The unsightly science of architecture

I asked many architecture students in Zürich what they thought of Kornhaus, a local symbol of brutalism. Most seemed bored by the question, possibly due to the regularity of the event, and the contempt in their response correlated with their appreciation of the building. “Concrete,” one said, “the choice of concrete and other materials”, when I asked what made that grey rectangle remarkable.
As with these students building our bleak, rectangular future, I have talked with other weary experts. One regionally renowned wine critic, when I inquired, used “flawless” as his highest praise about some soulless, oaky red wine. A gourmet described their branch of celery as “crunchy and delicious” in the second course of their fancy fine dining experience. I asked myself then: what unites these exhausted groups of people, showing the tendency to gratify a simple and ugly option over any other?
Three reasons came to my mind.

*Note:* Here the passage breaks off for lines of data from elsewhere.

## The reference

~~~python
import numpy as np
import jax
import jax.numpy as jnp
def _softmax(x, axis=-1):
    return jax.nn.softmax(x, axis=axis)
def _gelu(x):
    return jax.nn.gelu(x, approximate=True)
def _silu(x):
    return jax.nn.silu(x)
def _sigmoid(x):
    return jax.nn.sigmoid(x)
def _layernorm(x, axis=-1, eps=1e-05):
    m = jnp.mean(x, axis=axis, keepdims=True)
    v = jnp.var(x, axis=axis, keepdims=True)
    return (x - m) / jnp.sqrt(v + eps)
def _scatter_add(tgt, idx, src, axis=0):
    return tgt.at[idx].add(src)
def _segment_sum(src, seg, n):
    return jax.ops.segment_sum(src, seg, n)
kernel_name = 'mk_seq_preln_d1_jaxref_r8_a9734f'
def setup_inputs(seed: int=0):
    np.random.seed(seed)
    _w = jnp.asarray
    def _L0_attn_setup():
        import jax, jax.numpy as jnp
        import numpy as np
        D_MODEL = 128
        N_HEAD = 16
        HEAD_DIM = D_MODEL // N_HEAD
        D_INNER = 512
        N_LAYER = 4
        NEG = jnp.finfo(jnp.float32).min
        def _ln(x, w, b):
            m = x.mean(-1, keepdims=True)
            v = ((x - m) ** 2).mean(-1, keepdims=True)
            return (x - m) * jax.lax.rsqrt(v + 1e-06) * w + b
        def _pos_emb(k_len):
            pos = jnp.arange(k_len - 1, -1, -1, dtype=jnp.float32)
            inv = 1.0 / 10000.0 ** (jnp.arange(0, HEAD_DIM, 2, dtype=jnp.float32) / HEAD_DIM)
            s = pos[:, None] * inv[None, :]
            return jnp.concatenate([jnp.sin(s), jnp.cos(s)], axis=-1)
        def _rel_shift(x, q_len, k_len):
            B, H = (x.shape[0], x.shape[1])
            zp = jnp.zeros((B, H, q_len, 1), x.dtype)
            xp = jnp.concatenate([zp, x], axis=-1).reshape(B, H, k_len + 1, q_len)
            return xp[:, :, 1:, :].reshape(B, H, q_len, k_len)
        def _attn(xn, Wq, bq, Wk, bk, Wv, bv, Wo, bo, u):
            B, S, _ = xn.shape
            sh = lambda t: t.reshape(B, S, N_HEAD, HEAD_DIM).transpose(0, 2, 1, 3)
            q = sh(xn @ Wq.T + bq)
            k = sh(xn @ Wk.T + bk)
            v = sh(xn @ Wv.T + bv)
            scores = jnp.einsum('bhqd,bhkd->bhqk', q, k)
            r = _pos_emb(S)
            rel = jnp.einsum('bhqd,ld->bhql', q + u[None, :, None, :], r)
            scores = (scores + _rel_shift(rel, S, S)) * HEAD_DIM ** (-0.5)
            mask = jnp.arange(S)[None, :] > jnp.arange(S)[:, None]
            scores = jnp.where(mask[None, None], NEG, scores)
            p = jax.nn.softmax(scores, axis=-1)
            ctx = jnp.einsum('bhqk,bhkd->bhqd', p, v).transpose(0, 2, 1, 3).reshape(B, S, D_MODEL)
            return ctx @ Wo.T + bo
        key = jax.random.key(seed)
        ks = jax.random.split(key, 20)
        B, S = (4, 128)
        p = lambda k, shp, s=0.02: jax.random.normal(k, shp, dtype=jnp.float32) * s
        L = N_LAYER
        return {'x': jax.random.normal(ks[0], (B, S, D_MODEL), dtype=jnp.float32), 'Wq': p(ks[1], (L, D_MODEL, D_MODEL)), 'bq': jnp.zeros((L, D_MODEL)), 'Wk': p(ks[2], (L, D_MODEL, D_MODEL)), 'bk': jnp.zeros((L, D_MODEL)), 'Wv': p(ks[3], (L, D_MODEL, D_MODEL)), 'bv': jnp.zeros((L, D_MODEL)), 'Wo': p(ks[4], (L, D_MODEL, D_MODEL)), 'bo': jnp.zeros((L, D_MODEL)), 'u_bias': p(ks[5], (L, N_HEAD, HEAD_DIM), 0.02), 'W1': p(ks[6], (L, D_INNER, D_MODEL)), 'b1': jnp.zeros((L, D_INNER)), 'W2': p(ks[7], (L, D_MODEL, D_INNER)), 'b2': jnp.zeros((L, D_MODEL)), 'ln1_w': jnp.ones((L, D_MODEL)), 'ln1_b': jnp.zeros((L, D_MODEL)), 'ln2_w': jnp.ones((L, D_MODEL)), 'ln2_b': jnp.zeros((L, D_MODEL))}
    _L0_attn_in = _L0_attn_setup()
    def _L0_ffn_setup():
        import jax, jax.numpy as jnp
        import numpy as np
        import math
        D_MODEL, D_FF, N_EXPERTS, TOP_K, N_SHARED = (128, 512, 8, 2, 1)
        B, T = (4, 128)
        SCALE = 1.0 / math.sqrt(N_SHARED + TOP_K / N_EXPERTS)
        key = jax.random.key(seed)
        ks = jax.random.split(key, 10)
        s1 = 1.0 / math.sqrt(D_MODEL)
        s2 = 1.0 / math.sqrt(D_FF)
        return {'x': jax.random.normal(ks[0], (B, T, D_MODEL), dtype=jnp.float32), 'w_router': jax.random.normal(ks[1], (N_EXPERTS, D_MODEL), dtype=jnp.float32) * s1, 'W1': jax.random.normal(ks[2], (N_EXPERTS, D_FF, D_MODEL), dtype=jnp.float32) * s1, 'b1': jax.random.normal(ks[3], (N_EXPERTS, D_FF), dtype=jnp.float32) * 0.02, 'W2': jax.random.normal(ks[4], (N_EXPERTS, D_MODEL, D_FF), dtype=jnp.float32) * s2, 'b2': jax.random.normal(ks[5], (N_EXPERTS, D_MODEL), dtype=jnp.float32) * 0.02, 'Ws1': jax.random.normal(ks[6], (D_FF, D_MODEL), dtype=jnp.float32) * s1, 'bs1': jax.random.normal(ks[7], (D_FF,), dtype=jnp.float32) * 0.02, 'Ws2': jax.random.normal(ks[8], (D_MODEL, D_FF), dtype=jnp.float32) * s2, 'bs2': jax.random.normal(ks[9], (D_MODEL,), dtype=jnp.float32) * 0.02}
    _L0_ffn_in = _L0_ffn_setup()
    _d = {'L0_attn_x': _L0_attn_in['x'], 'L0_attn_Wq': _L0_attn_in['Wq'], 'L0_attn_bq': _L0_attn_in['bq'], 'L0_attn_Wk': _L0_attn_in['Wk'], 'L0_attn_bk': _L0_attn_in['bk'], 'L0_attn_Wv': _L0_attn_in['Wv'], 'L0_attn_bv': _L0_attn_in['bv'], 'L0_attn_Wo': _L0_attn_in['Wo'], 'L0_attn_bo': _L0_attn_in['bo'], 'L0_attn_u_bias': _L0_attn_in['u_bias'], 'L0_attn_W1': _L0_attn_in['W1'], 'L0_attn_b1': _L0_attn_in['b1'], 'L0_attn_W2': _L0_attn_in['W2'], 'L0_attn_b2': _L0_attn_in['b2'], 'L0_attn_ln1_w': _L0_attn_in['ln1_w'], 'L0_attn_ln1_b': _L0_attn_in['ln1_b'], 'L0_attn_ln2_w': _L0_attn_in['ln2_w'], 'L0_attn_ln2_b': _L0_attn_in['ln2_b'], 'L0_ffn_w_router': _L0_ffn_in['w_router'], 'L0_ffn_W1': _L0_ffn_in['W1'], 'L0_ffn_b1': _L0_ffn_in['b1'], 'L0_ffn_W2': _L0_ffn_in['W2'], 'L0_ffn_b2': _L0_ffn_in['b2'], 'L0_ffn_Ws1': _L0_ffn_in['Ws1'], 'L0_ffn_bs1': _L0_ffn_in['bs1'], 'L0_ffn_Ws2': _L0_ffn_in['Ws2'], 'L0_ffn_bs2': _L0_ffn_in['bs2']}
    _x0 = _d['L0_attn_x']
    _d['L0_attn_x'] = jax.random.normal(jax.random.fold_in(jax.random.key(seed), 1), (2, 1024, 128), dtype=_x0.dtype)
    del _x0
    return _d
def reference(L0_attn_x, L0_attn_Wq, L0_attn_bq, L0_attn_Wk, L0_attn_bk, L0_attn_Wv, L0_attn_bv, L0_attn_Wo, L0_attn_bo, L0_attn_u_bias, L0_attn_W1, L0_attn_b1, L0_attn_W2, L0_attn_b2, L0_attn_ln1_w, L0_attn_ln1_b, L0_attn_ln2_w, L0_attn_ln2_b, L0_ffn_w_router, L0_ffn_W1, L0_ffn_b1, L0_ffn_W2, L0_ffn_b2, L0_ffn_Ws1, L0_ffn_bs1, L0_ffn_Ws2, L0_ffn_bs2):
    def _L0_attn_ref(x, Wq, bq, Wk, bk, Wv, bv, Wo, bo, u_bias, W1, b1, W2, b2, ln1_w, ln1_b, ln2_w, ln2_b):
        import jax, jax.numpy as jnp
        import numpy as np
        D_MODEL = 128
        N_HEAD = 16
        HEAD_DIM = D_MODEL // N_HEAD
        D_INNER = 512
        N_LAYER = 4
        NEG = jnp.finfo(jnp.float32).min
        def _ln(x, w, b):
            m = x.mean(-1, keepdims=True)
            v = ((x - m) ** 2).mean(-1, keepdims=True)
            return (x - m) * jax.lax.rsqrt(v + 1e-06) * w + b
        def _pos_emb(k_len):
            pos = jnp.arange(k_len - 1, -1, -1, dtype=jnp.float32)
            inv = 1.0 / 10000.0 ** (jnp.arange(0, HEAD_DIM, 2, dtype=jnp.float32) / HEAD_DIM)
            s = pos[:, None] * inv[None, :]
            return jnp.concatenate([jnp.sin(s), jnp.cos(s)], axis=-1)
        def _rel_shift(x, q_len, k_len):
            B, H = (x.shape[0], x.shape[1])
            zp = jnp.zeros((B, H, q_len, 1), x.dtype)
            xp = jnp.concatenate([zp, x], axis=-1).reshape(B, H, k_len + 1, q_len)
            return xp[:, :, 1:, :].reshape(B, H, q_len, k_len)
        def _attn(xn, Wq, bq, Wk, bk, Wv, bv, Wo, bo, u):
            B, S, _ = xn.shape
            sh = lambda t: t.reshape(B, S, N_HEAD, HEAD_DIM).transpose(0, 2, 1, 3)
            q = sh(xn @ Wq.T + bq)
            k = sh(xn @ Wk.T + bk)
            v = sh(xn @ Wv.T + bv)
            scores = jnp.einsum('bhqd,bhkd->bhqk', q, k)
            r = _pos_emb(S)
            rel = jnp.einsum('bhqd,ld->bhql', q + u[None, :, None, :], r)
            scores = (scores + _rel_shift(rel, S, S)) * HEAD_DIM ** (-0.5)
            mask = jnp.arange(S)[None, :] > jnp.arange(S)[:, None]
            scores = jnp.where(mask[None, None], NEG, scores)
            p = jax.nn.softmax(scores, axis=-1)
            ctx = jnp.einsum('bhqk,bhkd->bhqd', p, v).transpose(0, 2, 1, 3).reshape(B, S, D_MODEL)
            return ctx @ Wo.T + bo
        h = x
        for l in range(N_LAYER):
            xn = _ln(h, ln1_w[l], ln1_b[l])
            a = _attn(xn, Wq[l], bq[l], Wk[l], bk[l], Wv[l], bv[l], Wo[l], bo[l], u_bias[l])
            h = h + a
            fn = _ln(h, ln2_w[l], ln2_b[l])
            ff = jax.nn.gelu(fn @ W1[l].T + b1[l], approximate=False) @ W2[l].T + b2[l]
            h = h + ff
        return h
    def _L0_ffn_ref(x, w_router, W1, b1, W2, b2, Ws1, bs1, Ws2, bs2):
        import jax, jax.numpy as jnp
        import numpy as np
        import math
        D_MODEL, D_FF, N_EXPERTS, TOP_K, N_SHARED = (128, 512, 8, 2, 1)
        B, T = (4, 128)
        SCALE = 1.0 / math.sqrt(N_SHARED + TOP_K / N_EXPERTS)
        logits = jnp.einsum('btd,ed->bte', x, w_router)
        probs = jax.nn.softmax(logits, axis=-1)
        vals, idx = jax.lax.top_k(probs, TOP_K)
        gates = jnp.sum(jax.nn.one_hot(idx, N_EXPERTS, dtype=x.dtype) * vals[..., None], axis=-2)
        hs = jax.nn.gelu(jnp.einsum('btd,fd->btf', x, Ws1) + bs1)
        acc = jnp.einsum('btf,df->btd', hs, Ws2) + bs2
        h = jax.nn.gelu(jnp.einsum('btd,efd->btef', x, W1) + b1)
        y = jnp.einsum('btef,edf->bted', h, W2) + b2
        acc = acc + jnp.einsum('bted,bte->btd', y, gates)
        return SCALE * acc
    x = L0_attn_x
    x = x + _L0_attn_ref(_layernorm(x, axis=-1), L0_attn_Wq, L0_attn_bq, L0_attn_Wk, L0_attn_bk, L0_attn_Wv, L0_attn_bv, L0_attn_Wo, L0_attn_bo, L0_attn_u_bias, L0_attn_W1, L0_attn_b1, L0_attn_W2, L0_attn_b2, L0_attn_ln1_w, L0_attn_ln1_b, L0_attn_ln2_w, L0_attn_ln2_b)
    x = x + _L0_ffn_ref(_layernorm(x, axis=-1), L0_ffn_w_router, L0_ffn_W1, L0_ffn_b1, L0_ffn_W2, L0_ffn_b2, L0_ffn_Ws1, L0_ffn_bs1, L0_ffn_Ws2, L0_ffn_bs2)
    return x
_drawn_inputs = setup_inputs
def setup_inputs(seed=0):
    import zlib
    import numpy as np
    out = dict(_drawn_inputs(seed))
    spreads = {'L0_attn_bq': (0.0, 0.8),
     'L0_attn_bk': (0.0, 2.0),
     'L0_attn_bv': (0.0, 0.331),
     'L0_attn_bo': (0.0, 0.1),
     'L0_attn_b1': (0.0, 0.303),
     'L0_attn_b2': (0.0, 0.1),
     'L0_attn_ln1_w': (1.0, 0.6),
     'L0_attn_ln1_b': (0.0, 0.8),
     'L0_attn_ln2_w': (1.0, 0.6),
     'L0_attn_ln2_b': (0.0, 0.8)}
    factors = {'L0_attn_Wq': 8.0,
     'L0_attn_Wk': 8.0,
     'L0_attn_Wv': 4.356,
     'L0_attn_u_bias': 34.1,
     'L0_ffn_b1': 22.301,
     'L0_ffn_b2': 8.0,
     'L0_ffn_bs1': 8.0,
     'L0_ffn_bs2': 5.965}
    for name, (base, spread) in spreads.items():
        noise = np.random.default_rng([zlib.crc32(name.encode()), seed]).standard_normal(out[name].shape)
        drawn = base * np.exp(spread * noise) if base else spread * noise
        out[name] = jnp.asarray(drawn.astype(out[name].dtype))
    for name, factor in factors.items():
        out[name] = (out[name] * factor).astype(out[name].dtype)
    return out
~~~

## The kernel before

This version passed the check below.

First, as experts of artistic fields, our need for modeling the complex oversimplifies it. A wine can be both flawless and bad if your sole metrics are the acidity and sugar levels. In the same spirit, the quality standards of a building today concerns itself mostly with practicality and safety. When optimized for, these produce the perfectly optimal shape of a cat carrier.
Second, our incentives do not reflect the remaining aspects of a beautiful design, as whatever effort not included in the optimization task is spent on reducing costs. Hence, that cat carrier is left as raw concrete, without any color or decoration.
Third, our desire to avoid failure, both as an expert and as an artistic human being, prevents us from pushing forward. As a gray cat box in the name of a living space is obviously insulting to humanity, and yet there is no clear path in our simple model to improve upon it, we have successfully found an excuse and called it brutalist, so that it finds a valid place in our field of expertise.

Yet, however much the current teachings empty out their meaning, what we build today is not brutalist like the Barbican, just as a scientifically perfect 1980s Pinot from Burgundy is not a good wine 1. What we have today is evasive architecture, evading costs and risks, as well as the common beauty, somewhat like software developers in a large bank evading open source in favor of an IBM mainframe.